Instruction for the data below: set down exactly the lines from the line with "- Pool tail: the" to the line with "three matmuls, with", inclusive, and no others.
(Material shown Opens)
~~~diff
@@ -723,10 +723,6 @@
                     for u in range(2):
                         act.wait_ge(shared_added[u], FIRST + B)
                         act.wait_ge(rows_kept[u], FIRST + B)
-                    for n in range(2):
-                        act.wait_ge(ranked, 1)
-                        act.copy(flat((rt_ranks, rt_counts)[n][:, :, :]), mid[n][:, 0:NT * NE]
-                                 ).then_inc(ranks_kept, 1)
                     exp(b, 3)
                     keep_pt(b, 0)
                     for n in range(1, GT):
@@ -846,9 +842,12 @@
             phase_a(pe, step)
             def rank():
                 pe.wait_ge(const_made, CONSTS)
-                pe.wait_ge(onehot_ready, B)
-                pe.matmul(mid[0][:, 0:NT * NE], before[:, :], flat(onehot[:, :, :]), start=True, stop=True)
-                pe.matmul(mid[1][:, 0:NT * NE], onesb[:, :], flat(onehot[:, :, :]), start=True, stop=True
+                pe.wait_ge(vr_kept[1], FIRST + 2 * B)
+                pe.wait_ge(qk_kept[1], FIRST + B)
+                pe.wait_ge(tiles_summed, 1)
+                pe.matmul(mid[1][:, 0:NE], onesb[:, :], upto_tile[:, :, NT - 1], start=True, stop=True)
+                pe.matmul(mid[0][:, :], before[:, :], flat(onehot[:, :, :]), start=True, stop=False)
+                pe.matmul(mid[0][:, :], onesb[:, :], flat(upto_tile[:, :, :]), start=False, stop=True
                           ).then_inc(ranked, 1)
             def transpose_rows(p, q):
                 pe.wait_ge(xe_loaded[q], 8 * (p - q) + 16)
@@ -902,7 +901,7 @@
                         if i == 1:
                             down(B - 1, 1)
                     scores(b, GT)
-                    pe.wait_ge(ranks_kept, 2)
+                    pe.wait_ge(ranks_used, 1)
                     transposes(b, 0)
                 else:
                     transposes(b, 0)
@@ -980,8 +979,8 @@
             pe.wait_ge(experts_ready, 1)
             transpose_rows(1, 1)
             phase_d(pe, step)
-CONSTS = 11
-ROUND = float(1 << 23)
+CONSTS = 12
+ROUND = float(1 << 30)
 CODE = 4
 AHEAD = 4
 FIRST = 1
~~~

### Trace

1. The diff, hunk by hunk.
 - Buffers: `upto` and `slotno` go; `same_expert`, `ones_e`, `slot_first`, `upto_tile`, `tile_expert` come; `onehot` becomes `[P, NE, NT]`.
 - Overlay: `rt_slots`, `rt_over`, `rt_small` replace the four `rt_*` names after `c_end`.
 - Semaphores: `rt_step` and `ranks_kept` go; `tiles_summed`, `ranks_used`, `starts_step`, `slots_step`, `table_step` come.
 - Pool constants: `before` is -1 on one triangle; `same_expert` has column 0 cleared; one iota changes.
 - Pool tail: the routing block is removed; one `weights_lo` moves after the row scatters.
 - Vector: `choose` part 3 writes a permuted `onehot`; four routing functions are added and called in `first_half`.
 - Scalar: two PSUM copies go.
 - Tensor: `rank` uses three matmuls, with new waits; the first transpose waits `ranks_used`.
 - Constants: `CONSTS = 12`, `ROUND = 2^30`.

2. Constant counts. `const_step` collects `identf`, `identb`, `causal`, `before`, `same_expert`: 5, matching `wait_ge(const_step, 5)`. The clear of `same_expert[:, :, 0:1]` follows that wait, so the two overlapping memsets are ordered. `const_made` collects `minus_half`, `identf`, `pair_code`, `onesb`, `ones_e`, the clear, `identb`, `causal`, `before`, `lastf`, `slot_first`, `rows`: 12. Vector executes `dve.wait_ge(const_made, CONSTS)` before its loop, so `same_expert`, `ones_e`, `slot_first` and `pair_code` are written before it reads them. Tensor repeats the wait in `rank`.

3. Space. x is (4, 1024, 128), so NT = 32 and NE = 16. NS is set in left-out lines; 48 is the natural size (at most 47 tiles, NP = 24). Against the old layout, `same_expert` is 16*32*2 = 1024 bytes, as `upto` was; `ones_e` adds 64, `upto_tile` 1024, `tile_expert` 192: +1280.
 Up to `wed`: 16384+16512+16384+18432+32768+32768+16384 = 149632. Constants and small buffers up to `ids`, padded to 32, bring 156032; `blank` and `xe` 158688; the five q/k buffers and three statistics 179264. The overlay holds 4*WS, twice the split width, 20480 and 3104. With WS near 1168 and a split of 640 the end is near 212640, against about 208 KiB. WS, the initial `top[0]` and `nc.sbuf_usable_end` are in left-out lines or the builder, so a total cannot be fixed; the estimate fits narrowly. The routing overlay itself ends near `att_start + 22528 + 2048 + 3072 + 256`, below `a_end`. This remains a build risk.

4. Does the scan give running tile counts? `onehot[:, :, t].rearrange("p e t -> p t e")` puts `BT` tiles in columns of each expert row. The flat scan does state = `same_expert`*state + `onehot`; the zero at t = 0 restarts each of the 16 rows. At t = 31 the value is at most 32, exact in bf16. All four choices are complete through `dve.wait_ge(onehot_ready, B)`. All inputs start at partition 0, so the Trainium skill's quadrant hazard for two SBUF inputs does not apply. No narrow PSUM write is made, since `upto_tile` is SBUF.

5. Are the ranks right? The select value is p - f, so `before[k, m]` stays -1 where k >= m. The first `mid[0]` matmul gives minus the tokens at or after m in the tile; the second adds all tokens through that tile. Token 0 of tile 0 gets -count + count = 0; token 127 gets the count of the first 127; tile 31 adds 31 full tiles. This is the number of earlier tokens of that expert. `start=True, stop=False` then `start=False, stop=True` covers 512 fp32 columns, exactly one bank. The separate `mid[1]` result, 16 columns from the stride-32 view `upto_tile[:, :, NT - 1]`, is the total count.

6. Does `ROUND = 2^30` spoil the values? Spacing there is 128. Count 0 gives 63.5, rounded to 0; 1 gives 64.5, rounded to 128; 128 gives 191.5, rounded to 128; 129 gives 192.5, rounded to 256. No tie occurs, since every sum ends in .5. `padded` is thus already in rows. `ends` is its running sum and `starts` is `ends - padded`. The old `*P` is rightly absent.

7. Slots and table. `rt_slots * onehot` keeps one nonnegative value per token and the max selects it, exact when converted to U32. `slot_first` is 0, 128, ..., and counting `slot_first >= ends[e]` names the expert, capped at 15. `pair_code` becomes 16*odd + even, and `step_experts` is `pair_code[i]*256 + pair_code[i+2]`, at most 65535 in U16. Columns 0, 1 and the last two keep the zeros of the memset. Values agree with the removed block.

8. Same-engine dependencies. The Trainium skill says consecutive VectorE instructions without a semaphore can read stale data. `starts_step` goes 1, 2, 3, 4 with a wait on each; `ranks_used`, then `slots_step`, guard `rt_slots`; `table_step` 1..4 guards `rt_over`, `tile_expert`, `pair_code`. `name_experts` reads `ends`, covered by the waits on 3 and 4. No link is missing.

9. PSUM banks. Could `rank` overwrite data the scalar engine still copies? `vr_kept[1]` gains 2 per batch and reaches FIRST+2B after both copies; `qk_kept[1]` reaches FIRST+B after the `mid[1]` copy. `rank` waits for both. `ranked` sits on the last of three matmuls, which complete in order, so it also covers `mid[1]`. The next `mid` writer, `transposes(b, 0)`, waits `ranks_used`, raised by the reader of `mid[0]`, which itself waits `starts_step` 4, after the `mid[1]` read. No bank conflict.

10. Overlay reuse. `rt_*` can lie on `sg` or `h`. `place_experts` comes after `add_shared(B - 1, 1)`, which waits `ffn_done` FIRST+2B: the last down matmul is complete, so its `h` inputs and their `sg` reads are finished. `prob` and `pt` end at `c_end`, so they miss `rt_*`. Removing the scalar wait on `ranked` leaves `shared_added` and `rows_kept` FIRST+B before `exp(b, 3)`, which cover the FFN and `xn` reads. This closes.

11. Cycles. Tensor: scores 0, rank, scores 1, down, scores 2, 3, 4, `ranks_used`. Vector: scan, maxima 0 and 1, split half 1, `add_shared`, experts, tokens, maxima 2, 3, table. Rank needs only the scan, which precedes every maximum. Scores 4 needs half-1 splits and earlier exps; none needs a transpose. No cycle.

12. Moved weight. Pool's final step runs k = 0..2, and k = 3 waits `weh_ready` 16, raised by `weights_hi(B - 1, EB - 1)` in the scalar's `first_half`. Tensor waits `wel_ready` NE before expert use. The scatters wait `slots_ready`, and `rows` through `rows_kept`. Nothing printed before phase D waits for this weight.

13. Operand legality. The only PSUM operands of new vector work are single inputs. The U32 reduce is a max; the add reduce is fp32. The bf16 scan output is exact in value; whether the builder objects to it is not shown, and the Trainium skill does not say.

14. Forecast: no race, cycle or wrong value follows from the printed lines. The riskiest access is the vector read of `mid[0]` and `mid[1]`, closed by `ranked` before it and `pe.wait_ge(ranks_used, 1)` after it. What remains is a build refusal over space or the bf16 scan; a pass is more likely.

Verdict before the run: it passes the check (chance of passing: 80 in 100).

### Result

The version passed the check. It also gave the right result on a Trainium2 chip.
(Material shown Closes)
▶ [Solution to the problem]:
 - Pool tail: the routing block is removed; one `weights_lo` moves after the row scatters.
 - Vector: `choose` part 3 writes a permuted `onehot`; four routing functions are added and called in `first_half`.
 - Scalar: two PSUM copies go.
 - Tensor: `rank` uses three matmuls, with new waits; the first transpose waits `ranks_used`.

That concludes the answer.